The benefit and side effects of PIZENSY were evaluated in a clinical trial (Trial 1) of 594 patients with CIC. In this trial, patients received treatment with either PIZENSY or placebo once daily for 6 months. Neither the patients nor the health care providers knew which treatment was being given until after the trials were completed.
Based on the information from their electronic diaries, patients were evaluated for improvement in CSBMs during the first 12 weeks of the treatment.
The FDA considered additional data from 2 more trials for supportive evidence.
In the second trial (Trial 2) of three months duration, improvement in CSBMs was used to compare PIZENSY to the drug lubiprostone which was previously approved for CIC. The third trial (Trial 3) was used to collect the side effects in patients treated with PIZENSY for one year.
How were the trials designed?
The safety and efficacy of PIZENSY were established in a randomized, double-blind, placebo-controlled trial of 6 months duration. All patients had less than 3 bowel movements per week and at least one additional constipation-related symptom for at least 12 weeks (which need not be consecutive) in the preceding 12 months.

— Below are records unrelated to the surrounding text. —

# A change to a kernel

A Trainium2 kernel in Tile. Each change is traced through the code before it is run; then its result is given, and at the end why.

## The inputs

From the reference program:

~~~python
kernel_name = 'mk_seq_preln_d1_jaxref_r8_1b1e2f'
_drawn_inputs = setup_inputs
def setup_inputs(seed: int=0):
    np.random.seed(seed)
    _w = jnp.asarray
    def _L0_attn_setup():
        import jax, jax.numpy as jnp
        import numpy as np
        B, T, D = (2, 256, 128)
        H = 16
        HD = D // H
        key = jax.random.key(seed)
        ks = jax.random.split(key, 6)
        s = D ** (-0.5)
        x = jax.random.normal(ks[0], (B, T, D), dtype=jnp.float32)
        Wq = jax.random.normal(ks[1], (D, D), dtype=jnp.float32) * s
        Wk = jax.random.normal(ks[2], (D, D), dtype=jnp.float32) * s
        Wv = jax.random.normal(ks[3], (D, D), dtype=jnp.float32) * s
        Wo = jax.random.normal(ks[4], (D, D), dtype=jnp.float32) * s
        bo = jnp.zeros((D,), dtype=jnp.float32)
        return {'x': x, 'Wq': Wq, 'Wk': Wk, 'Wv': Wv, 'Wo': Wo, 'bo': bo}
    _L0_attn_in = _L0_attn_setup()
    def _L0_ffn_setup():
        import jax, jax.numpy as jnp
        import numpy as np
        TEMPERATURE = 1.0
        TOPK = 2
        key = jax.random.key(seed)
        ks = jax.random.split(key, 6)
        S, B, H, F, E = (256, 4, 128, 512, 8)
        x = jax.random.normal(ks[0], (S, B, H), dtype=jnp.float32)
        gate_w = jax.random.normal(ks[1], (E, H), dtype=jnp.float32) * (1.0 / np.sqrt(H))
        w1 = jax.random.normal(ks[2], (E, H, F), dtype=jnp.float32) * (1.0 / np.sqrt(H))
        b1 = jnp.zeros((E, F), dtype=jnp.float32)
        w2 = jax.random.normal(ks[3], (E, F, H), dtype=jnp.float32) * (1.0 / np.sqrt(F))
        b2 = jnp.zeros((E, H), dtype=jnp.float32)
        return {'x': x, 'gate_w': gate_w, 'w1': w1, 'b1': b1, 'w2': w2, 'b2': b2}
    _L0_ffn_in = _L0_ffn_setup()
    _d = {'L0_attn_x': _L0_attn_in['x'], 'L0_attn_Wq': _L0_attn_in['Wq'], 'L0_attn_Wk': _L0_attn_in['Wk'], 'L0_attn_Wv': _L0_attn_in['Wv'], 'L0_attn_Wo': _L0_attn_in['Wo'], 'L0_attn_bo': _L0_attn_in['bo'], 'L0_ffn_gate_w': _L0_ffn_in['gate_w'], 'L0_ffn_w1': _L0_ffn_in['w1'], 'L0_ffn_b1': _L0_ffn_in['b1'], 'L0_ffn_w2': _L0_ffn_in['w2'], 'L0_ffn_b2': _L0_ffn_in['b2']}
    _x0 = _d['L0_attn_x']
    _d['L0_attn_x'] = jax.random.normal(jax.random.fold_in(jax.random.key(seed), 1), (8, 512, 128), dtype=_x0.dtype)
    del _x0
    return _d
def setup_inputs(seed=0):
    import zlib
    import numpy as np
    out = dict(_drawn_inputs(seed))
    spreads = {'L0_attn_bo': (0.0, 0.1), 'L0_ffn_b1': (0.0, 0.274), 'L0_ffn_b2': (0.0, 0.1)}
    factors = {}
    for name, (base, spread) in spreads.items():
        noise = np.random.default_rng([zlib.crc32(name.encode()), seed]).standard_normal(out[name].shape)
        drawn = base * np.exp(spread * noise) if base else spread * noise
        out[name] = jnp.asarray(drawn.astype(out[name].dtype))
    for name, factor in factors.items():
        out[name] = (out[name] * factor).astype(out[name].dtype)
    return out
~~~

Patients received either 20 g of PIZENSY or placebo daily. Patients who develop persistent diarrhea or loose stools could reduce their dose to 10 g of PIZENSY daily. The primary efficacy outcome measure was the proportion of patients who achieved at least 3 complete spontaneous bowel movements (CSBMs) in a given week and an increase of at least 1 CSBM from baseline in the same week for at least 9 weeks out of the 12-week treatment period.
Additionally, two trials provided supportive evidence:
- an active control, double-blind, double-dummy trial of three months duration utilizing the same endpoint
- an uncontrolled safety trial of one-year duration.
GLOSSARY
CLINICAL TRIAL: Voluntary research studies conducted in people and designed to answer specific questions about the safety or effectiveness of drugs, vaccines, other therapies, or new ways of using existing treatments.
COMPARATOR: A previously available treatment or placebo used in clinical trials that is compared to the actual drug being tested.
EFFICACY: How well the drug achieves the desired response when it is taken as described in a controlled clinical setting, such as during a clinical trial.
PLACEBO: An inactive substance or “sugar pill” that looks the same as, and is given the same way as, an active drug or treatment being tested. The effects of the active drug or treatment are compared to the effects of the placebo.
SUBGROUP: A subset of the population studied in a clinical trial. Demographic subsets include sex, race, and age groups.